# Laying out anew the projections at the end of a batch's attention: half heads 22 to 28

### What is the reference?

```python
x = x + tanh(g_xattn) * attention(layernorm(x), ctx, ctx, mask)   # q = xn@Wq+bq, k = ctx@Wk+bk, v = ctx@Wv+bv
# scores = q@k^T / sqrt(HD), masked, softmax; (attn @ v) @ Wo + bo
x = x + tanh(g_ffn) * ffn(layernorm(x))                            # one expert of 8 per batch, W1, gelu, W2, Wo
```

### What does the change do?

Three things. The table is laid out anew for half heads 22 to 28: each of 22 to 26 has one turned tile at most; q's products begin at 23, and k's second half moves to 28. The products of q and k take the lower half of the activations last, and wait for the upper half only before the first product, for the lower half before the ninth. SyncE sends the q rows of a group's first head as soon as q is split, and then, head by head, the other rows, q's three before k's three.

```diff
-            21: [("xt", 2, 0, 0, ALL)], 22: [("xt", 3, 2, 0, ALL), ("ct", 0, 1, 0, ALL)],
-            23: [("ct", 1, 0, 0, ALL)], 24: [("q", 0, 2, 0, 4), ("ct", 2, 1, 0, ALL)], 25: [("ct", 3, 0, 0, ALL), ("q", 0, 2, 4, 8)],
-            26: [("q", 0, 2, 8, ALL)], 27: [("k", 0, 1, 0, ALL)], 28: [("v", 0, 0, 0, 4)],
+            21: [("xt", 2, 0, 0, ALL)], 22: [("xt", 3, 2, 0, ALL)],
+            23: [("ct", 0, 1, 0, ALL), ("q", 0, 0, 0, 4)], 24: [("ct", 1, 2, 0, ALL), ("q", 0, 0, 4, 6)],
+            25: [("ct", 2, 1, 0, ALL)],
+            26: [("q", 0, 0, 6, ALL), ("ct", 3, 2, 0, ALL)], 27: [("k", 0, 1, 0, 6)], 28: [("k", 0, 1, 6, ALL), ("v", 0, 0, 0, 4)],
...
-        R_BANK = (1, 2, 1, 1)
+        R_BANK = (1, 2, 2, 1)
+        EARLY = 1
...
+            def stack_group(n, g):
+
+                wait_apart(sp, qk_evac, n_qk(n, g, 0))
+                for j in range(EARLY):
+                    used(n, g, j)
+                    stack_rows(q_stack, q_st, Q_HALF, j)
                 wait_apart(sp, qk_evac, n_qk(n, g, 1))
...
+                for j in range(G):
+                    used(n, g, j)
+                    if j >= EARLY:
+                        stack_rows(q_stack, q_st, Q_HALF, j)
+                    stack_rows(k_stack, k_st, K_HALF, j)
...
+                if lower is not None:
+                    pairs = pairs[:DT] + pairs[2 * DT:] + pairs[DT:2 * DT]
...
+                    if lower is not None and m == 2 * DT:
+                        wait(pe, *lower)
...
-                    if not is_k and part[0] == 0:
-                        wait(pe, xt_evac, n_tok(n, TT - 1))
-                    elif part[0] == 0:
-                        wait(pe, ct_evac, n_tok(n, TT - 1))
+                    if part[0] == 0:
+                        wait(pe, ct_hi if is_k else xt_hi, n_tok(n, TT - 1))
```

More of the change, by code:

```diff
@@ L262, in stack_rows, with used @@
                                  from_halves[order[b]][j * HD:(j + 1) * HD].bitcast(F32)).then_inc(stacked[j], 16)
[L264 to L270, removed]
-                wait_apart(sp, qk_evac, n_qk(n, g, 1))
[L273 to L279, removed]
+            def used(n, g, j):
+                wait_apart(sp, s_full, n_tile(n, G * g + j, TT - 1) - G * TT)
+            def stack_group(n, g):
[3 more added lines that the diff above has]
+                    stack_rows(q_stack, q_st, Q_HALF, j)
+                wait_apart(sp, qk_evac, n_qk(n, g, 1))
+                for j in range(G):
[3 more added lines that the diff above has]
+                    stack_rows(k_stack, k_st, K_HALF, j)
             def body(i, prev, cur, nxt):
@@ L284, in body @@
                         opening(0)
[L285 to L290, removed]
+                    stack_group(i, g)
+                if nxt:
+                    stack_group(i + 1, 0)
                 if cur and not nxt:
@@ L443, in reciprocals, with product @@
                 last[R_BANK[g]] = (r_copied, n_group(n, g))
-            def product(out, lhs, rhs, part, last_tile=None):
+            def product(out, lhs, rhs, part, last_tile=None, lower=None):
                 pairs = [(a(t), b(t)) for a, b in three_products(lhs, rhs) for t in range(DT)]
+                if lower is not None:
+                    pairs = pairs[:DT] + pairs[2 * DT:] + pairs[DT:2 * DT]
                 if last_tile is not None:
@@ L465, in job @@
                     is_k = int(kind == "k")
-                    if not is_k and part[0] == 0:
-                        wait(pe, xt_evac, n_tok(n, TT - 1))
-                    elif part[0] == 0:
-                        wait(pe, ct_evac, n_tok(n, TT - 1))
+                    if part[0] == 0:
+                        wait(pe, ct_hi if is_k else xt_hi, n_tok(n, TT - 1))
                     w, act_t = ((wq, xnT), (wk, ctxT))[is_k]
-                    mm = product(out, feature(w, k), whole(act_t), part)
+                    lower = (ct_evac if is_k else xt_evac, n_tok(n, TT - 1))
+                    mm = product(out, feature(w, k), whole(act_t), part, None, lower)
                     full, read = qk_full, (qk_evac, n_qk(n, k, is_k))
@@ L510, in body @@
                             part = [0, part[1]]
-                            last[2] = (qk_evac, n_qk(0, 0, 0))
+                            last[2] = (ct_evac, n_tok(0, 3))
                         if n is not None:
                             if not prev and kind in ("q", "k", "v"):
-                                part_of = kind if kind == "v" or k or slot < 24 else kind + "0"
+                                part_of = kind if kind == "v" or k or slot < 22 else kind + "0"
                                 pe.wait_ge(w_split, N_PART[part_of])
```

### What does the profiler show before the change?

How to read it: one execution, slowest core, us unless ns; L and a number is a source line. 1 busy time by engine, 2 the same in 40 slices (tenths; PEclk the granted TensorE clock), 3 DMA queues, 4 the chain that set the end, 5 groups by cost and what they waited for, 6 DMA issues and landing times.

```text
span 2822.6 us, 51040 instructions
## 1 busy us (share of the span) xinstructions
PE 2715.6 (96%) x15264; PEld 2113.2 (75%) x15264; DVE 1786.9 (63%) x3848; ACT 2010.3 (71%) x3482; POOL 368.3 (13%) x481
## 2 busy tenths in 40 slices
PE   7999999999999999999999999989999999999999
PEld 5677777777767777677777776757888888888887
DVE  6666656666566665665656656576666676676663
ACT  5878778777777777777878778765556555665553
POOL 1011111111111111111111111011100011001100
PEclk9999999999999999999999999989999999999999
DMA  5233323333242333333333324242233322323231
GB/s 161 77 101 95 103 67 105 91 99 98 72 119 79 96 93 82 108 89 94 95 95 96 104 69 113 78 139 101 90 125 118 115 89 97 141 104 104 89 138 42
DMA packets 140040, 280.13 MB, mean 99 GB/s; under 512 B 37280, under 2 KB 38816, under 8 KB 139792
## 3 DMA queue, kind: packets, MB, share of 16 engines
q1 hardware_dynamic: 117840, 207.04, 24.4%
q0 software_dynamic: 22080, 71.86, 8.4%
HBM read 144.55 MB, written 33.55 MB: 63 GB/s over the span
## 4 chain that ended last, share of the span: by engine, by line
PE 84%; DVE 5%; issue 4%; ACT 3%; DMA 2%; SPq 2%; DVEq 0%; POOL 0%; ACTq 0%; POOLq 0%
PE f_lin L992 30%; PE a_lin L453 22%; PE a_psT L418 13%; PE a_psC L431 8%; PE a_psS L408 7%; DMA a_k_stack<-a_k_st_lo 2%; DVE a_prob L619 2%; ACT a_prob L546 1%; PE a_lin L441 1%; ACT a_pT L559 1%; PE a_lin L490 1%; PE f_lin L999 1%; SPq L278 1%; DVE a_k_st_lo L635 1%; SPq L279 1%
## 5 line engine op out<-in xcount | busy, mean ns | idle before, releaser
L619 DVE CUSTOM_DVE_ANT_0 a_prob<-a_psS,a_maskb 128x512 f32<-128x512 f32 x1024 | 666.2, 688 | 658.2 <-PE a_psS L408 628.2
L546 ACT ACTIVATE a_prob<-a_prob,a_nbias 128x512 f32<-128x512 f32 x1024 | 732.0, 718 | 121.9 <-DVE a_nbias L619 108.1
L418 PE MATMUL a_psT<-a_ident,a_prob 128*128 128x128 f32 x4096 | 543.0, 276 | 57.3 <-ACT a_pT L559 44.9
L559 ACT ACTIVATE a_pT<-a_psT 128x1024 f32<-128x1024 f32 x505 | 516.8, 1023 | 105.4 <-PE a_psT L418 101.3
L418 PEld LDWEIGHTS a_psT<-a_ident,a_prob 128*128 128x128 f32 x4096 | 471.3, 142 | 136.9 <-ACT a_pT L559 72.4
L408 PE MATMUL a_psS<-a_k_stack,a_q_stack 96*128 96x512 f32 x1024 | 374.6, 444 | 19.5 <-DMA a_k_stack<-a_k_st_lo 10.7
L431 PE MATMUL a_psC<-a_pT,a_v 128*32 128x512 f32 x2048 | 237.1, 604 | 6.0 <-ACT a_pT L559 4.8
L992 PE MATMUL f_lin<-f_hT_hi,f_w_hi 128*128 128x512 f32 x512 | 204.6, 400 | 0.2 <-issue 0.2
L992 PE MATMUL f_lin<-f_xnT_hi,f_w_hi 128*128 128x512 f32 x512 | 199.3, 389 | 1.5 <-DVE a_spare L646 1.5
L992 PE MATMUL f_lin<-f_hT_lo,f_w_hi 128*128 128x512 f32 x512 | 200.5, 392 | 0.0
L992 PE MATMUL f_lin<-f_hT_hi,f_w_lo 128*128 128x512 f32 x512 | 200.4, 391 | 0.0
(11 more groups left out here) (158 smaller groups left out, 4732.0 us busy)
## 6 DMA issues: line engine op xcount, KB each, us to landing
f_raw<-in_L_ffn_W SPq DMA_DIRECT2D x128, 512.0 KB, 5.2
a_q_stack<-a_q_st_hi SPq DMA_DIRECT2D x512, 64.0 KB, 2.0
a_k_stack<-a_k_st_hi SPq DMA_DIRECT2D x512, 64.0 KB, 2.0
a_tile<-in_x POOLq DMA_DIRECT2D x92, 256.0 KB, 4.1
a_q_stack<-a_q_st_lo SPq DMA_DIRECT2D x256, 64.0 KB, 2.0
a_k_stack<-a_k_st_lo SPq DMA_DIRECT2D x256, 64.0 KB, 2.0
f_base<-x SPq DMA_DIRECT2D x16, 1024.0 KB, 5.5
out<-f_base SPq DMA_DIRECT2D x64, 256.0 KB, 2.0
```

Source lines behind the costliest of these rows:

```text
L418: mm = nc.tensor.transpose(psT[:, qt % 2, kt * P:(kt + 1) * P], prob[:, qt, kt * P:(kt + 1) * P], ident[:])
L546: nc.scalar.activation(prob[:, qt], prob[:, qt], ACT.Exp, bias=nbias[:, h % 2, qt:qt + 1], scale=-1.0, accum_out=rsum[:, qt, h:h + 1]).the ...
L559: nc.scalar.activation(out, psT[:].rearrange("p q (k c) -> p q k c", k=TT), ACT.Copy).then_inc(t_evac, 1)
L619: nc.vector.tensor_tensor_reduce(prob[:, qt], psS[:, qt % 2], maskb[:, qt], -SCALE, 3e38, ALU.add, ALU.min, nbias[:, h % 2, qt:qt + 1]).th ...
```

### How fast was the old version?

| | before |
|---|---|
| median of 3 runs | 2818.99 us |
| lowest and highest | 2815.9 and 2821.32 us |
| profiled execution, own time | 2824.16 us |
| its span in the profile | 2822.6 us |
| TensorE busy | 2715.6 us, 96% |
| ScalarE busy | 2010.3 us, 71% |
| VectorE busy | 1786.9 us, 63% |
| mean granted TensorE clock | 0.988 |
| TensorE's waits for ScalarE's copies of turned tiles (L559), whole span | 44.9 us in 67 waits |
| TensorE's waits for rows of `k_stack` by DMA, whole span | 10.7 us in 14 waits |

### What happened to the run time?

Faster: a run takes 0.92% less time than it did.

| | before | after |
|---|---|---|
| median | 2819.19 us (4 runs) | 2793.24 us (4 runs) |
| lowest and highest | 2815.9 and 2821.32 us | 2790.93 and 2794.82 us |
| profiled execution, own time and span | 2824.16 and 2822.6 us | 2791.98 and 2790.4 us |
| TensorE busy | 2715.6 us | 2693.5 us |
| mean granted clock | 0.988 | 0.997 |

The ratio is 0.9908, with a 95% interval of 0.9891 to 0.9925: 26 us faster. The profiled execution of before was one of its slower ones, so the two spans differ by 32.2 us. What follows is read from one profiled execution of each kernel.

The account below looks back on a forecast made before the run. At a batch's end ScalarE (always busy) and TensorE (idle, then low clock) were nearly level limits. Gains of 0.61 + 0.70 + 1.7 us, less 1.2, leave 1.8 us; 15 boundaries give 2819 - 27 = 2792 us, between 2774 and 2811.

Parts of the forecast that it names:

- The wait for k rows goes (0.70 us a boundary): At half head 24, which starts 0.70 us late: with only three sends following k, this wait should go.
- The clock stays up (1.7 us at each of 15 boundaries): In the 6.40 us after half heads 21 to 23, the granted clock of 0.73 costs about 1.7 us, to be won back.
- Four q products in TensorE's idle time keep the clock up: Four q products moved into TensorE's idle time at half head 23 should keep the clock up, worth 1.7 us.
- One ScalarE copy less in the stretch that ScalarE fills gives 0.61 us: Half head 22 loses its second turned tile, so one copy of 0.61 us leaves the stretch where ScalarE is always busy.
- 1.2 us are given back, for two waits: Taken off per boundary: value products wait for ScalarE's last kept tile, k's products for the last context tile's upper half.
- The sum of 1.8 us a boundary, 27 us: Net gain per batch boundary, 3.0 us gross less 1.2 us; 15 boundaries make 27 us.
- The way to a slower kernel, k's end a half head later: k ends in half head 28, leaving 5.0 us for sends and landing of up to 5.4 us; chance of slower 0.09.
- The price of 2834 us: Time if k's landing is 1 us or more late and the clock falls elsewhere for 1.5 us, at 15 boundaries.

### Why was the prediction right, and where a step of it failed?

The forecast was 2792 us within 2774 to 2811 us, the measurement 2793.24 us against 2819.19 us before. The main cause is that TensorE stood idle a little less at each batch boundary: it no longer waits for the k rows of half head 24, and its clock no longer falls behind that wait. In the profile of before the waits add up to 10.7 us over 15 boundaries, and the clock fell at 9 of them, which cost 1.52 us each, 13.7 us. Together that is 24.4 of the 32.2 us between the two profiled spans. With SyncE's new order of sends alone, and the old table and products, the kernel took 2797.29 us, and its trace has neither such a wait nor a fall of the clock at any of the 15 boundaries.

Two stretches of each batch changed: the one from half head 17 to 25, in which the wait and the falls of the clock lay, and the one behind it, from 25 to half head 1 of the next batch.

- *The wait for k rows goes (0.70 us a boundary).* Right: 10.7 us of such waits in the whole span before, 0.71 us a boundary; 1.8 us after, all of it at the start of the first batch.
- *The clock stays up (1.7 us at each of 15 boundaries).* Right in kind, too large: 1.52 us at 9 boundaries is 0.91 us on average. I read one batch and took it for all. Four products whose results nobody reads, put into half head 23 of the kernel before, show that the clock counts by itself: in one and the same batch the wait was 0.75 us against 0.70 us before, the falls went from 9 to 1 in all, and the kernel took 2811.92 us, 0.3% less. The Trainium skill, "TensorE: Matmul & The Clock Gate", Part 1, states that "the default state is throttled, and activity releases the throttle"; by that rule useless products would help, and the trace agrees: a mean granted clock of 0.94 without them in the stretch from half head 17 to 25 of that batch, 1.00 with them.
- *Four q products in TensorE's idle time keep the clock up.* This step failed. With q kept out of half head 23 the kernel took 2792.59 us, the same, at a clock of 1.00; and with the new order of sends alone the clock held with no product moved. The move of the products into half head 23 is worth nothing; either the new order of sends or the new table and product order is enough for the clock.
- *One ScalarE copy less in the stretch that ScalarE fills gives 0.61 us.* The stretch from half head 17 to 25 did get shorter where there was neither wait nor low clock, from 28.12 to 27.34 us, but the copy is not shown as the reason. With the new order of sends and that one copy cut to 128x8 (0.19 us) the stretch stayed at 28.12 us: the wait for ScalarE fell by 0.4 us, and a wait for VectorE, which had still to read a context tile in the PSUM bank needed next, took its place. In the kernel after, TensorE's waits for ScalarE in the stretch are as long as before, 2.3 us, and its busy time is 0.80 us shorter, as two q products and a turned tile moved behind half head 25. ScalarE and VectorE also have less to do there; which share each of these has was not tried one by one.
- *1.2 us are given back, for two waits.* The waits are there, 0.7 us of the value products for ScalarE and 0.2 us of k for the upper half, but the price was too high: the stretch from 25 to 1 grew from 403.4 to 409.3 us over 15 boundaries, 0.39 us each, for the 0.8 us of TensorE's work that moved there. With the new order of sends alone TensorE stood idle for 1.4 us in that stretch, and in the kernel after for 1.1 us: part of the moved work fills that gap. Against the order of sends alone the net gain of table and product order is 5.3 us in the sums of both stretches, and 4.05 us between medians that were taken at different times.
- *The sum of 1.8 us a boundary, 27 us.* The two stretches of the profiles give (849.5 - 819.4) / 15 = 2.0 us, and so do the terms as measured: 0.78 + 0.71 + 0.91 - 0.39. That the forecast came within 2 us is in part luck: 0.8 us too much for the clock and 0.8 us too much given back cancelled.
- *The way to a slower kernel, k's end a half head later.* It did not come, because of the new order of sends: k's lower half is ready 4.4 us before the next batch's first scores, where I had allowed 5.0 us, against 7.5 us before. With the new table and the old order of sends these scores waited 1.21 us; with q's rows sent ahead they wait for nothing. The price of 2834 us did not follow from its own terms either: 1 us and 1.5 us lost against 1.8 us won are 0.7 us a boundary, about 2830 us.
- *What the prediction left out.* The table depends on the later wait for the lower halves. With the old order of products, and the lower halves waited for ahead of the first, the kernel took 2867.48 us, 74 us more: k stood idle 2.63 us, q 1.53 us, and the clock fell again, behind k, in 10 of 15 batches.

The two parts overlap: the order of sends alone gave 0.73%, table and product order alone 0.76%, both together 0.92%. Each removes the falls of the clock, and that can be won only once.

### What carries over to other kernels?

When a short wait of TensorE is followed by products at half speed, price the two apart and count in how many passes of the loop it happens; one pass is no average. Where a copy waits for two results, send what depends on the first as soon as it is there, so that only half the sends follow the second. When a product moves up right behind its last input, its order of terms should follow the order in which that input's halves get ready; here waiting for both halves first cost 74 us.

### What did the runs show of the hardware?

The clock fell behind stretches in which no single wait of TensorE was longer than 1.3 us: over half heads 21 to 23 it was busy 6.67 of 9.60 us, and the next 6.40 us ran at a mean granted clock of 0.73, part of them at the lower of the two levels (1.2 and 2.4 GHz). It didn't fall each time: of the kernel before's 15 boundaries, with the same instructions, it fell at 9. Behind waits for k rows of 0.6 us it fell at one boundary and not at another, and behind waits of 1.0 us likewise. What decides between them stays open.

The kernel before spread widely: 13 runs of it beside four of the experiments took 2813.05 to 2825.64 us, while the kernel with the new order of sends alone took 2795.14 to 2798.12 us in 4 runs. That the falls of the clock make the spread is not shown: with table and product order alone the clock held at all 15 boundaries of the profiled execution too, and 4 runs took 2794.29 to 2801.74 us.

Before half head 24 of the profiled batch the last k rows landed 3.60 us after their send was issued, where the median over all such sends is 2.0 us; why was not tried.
----------------
If a line in the records above includes the string "removed", copy it.

Exercise solution
[L264 to L270, removed]
[L273 to L279, removed]
[L285 to L290, removed]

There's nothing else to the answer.